How to Choose a Secure Credit Card

Getting a loan can be nearly impossible if you don’t have a credit rating yet or if it’s too low. So what should you do if you want to show potential lenders that you can use your loan responsibly? A secured credit card may be the answer.

Unlike a typical credit card, a secured credit card does not actually offer credit on its own, as it requires an upfront deposit, which usually matches your credit limit. Once you have used the card for a specified period of time, you will receive your deposit back and can upgrade to a regular unsecured credit card.

But not all secured credit cards are created equal. Here are some things to look out for if you are considering applying for one of these.

Reporting to credit bureaus

The most important thing to consider when you select a secured card – this is, according to whether the card issuer of your credit activity to the credit bureaus . The essence of a secure card is to ensure responsible use of credit, which can be seen by at least one of the credit bureaus: Experian, TransUnion or Equifax.
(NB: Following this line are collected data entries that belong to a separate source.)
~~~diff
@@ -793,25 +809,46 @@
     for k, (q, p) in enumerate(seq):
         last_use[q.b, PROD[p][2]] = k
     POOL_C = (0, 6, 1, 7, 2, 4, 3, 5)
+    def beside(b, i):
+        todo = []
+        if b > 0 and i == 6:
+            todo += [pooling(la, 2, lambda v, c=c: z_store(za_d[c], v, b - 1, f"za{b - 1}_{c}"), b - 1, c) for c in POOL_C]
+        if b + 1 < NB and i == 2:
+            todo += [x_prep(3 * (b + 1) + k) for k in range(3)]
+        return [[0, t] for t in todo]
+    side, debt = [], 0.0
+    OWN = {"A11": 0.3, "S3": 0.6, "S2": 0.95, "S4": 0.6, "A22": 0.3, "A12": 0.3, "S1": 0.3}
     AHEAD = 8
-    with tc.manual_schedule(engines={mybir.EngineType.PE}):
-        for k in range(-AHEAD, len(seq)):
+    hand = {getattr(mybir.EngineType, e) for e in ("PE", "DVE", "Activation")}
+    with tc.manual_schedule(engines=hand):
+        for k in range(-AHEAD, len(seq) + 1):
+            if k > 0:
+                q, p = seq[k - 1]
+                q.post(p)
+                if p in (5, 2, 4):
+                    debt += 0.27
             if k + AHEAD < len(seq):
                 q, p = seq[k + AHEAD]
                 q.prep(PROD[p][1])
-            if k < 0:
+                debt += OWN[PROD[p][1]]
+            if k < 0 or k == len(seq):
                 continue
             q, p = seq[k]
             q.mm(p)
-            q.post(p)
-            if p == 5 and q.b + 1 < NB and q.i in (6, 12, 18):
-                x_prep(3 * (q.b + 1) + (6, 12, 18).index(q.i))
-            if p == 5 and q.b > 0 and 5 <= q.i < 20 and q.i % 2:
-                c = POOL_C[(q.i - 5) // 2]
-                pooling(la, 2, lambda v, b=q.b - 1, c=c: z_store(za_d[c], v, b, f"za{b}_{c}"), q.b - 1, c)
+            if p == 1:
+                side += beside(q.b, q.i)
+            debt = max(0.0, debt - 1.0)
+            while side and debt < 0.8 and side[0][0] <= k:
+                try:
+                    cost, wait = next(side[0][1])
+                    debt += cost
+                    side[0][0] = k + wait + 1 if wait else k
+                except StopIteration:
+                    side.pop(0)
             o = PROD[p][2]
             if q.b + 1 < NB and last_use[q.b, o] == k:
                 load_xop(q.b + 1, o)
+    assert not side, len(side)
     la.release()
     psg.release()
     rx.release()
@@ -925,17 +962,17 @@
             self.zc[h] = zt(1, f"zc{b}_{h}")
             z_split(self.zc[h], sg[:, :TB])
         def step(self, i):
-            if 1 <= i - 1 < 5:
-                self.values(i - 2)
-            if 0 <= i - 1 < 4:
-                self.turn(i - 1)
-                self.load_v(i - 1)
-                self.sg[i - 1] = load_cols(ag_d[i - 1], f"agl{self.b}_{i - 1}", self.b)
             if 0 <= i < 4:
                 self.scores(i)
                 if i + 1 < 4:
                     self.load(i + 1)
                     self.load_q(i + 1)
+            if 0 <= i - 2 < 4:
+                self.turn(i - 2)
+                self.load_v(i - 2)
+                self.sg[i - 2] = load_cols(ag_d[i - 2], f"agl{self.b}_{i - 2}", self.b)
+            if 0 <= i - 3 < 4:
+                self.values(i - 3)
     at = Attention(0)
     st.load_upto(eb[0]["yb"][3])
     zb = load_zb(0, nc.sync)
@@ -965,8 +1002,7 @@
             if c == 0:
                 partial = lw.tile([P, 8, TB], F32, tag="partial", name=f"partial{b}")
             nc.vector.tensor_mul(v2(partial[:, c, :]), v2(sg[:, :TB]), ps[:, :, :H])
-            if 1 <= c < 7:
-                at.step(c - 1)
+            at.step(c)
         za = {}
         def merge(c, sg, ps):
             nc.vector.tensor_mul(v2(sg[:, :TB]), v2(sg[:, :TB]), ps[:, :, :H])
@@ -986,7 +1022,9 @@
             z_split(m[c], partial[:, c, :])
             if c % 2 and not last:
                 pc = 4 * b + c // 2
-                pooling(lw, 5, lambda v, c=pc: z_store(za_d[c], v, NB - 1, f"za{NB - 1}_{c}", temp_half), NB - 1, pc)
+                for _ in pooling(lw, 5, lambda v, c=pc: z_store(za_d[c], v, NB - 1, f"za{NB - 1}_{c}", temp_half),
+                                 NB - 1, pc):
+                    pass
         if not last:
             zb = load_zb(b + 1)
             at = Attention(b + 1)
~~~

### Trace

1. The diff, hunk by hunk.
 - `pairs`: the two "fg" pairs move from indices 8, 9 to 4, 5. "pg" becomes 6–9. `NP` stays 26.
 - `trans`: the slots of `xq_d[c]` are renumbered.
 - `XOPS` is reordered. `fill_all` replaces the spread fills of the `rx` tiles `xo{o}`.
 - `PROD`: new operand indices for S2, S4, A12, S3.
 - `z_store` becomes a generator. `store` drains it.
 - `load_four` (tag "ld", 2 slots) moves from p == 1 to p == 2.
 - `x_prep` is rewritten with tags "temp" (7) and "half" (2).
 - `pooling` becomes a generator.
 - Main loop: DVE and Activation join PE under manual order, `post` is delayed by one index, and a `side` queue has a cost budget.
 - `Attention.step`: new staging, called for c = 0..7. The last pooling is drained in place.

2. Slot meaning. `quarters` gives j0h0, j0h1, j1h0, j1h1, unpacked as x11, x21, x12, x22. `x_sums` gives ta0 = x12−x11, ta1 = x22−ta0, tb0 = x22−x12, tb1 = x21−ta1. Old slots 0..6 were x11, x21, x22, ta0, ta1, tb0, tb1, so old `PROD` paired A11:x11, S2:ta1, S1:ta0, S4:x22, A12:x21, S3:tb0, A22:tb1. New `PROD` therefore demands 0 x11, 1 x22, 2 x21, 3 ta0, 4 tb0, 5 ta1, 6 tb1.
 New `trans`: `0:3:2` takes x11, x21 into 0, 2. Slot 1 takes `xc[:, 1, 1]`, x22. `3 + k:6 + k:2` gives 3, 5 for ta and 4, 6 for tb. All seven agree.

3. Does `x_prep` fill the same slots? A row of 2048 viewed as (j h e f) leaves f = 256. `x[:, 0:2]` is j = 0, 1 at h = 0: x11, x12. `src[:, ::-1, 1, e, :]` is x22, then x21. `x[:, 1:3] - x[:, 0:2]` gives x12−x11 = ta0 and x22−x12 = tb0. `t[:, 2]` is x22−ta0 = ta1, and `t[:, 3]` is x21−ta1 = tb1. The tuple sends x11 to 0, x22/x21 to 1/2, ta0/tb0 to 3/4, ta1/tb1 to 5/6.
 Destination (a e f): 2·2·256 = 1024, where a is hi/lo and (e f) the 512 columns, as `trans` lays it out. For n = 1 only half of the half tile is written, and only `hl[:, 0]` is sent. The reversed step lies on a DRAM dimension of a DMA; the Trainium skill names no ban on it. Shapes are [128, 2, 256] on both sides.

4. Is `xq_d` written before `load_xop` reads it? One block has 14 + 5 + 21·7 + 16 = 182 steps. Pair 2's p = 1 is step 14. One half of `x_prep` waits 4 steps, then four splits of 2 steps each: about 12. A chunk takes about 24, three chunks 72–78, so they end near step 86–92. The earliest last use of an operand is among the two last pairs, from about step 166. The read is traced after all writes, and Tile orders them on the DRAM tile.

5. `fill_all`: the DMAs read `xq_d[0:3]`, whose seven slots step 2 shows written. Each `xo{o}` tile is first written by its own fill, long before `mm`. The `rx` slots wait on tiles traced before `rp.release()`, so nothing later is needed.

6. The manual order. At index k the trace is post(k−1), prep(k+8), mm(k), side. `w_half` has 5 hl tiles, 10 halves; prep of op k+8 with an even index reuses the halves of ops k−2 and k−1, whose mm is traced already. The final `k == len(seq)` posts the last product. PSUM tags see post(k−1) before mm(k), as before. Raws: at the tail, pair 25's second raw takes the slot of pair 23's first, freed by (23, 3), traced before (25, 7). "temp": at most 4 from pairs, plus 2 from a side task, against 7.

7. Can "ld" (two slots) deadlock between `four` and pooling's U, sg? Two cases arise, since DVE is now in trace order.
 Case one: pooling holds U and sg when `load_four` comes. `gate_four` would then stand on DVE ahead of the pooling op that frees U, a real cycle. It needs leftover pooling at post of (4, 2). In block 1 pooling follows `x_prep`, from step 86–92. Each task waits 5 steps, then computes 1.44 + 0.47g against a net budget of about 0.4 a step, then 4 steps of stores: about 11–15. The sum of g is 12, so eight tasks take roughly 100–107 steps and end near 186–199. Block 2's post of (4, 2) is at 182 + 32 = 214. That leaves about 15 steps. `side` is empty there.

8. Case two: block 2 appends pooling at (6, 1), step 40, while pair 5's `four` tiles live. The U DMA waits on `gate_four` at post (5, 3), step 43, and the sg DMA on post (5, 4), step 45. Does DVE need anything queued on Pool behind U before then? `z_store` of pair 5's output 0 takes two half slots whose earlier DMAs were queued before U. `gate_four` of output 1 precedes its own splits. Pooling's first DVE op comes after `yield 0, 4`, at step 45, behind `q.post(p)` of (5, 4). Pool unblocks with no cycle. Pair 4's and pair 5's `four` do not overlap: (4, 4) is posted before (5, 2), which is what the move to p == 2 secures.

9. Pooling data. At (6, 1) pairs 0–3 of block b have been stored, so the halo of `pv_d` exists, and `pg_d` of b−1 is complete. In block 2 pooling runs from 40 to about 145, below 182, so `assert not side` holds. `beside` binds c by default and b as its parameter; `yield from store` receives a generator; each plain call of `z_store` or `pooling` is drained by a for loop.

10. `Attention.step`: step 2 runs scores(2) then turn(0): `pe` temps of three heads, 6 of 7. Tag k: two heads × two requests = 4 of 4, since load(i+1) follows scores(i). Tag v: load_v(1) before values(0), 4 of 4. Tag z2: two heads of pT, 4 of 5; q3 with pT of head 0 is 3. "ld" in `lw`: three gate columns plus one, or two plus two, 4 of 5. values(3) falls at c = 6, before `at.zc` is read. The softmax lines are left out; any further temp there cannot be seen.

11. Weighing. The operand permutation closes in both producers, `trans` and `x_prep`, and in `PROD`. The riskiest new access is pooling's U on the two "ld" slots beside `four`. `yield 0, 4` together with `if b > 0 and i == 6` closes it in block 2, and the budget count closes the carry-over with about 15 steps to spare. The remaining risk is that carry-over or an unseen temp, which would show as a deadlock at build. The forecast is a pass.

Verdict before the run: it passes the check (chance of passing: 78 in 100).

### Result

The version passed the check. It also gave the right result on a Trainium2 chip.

Most card issuers do this, but if you don’t see this policy clearly stated in the card application details, call and ask before applying.

How much is the deposit?

The initial deposit for a secured card can range from $ 200 to $ 2,000, and you can have a choice of how much you want to deposit within that range. Remember that the deposit is held by your lender, so you must have enough money to deposit as well as enough money to pay for whatever you use with your card during each month. A high limit can help with the utilization of your credit , which in turn helps your credit score, but you will only want to take advantage of this if you are comfortable with the cash required for a deposit.

What is the interest rate?

If you open a secured credit card designed for people with bad credit, you can count on an interest rate of 25-28%. Lower interest rates in the 13-18% range can be found in many credit unions. (For comparison, the average interest rate on regular credit cards is currently 16.04% )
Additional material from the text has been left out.